Amount of proven reserves varies depending on available technology and prices. Peak Oil #4

Here is the Wikipedia definition of proven reserves, which is the same definition I’ve read elsewhere:

Proved reserves are those quantities of petroleum which, by analysis of geological and engineering data, can be estimated with a high degree of confidence to be commercially recoverable from a given date forward, from known reservoirs and under current economic conditions.

Here’s a short definition, from Hard Facts – An Energy Primer  provided by the Institute for Energy Research.

They are the estimated reserves that are easily accessible and recoverable with today’s technology and today’s oil prices.

I’ve been using Daniel Yergin’s Wall Street Journal article There Will Be Oil as the jumping off point to explain that the concept of ‘peak oil’ is invalid. See previous posts here, here, and here.

Here is the crux of the issue, from Mr. Yergin:

The idea of “proved reserves” of oil isn’t just a physical concept, accounting for a fixed amount in the “storehouse.” It’s also an economic concept: how much can be recovered at prevailing prices. And it’s a technological concept, because advances in technology take resources that were not physically accessible and turn them into recoverable reserves.

Here are at least four ideas from the definition of proved reserves that thoroughly discredit the peak oil silliness:

  • Rising prices make more oil feasible to recover.
  • Discovery of fields today that we didn’t know about yesterday means there’s more oil.
  • New technology makes it possible to recover oil that we could not have touched before.
  • Mr. Yergin points out that as a new field is developed, the geologists regularly realize there is far more oil in the field than they thought.
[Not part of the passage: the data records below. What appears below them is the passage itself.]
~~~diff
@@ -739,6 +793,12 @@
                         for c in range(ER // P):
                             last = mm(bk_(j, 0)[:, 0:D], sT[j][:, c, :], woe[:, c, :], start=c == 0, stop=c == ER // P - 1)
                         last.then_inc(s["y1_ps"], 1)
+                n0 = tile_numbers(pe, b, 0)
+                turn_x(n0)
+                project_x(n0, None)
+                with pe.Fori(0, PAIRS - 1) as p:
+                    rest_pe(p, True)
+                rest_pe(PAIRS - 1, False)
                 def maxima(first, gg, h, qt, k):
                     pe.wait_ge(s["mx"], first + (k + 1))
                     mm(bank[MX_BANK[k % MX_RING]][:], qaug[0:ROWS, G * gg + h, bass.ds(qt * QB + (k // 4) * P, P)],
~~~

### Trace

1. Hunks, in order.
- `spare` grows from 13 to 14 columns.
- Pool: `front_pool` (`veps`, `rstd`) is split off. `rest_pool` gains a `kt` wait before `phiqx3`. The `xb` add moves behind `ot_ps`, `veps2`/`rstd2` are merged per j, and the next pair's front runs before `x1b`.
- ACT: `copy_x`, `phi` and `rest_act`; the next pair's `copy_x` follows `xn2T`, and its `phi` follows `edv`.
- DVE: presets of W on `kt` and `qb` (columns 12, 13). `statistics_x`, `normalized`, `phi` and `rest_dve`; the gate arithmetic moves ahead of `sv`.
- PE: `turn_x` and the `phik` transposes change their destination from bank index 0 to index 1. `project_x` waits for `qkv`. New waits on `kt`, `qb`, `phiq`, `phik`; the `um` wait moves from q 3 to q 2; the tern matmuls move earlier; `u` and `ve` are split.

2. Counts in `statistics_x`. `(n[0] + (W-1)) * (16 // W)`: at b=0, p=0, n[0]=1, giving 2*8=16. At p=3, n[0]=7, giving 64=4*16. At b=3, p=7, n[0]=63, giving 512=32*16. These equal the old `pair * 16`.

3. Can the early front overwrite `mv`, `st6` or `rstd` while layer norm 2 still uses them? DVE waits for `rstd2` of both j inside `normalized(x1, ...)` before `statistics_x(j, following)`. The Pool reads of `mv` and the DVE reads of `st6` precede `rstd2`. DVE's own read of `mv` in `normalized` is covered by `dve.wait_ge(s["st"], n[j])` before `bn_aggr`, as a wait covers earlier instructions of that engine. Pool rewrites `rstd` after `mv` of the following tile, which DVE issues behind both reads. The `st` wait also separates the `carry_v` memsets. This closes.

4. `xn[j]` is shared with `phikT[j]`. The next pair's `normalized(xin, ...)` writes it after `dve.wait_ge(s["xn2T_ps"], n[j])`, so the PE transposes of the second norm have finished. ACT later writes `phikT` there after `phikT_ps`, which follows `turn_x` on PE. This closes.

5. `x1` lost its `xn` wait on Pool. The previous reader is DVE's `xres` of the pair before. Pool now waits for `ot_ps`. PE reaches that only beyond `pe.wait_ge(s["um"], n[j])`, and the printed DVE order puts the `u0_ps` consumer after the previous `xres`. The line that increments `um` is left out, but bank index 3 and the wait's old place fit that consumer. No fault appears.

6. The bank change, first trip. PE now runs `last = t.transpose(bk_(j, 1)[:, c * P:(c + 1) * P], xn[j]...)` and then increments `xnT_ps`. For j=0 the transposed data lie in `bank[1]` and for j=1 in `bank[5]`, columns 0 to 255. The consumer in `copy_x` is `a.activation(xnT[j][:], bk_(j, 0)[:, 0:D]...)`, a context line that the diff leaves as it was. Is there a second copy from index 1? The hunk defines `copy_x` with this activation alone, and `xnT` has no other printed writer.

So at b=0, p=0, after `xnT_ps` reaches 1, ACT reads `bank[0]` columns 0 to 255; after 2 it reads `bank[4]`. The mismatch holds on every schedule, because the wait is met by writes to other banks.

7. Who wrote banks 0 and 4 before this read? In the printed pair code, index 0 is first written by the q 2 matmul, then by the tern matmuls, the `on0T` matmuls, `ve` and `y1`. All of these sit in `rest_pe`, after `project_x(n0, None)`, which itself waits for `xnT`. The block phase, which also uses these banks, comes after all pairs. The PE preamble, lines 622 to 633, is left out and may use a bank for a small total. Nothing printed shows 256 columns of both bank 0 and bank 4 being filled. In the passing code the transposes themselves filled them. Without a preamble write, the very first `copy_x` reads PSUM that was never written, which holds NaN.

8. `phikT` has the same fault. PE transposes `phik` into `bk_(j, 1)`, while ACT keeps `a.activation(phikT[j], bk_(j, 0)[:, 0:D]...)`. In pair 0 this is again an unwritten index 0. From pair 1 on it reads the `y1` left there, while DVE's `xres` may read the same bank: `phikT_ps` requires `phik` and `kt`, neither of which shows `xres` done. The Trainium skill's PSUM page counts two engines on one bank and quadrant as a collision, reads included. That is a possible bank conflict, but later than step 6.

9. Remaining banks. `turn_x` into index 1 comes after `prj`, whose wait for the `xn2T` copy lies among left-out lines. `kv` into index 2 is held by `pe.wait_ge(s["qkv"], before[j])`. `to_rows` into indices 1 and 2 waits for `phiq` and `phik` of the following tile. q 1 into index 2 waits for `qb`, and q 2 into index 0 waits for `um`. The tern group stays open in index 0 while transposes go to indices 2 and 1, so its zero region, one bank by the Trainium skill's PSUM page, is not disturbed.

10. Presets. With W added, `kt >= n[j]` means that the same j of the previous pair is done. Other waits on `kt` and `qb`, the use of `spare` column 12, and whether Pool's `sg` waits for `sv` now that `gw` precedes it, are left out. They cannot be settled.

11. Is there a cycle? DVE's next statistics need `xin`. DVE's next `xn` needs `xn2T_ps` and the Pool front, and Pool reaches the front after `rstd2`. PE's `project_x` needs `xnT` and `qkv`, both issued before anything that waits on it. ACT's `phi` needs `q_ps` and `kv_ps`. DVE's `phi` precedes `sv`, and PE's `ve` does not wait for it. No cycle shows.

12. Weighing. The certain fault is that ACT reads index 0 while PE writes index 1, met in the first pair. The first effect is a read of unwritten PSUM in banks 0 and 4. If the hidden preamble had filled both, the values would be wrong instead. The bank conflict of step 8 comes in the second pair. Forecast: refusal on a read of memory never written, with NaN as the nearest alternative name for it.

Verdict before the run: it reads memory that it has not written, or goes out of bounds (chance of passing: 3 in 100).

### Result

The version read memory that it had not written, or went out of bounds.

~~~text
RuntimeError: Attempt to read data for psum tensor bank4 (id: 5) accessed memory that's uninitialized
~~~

And that ignores the demand side.

Could anything actually cause oil production to drop? Sure.

Mr. Yergin provides a few possibilities:

Wars and civil wars, social turmoil and political upheavals, regional conflict, corruption and crime, mismanagement of resources—all of these can affect not only current production but also investment and future prospects. Environmental and climate policies can alter the timing and scale of development, as can geopolitics and politics within oil-producing countries.

What’s the common thread of all the things that could disrupt oil production? Political and social leaders inside countries and across borders.  Our cultural leadership collectively can drive down oil production, not because there’s no oil there, or it’s not technically possible to get it, or it’s not economical to pull out.  They can limit oil production because of decisions they make.  It is a choice.

Apart from political and cultural leaders choosing to shut down energy production, the amount of proven reserves depends on what technology we have today and what the prices are.

Better and more creative technology? More oil.

Higher prices? Lots more oil.

The available oil is not fixed. It is not declining.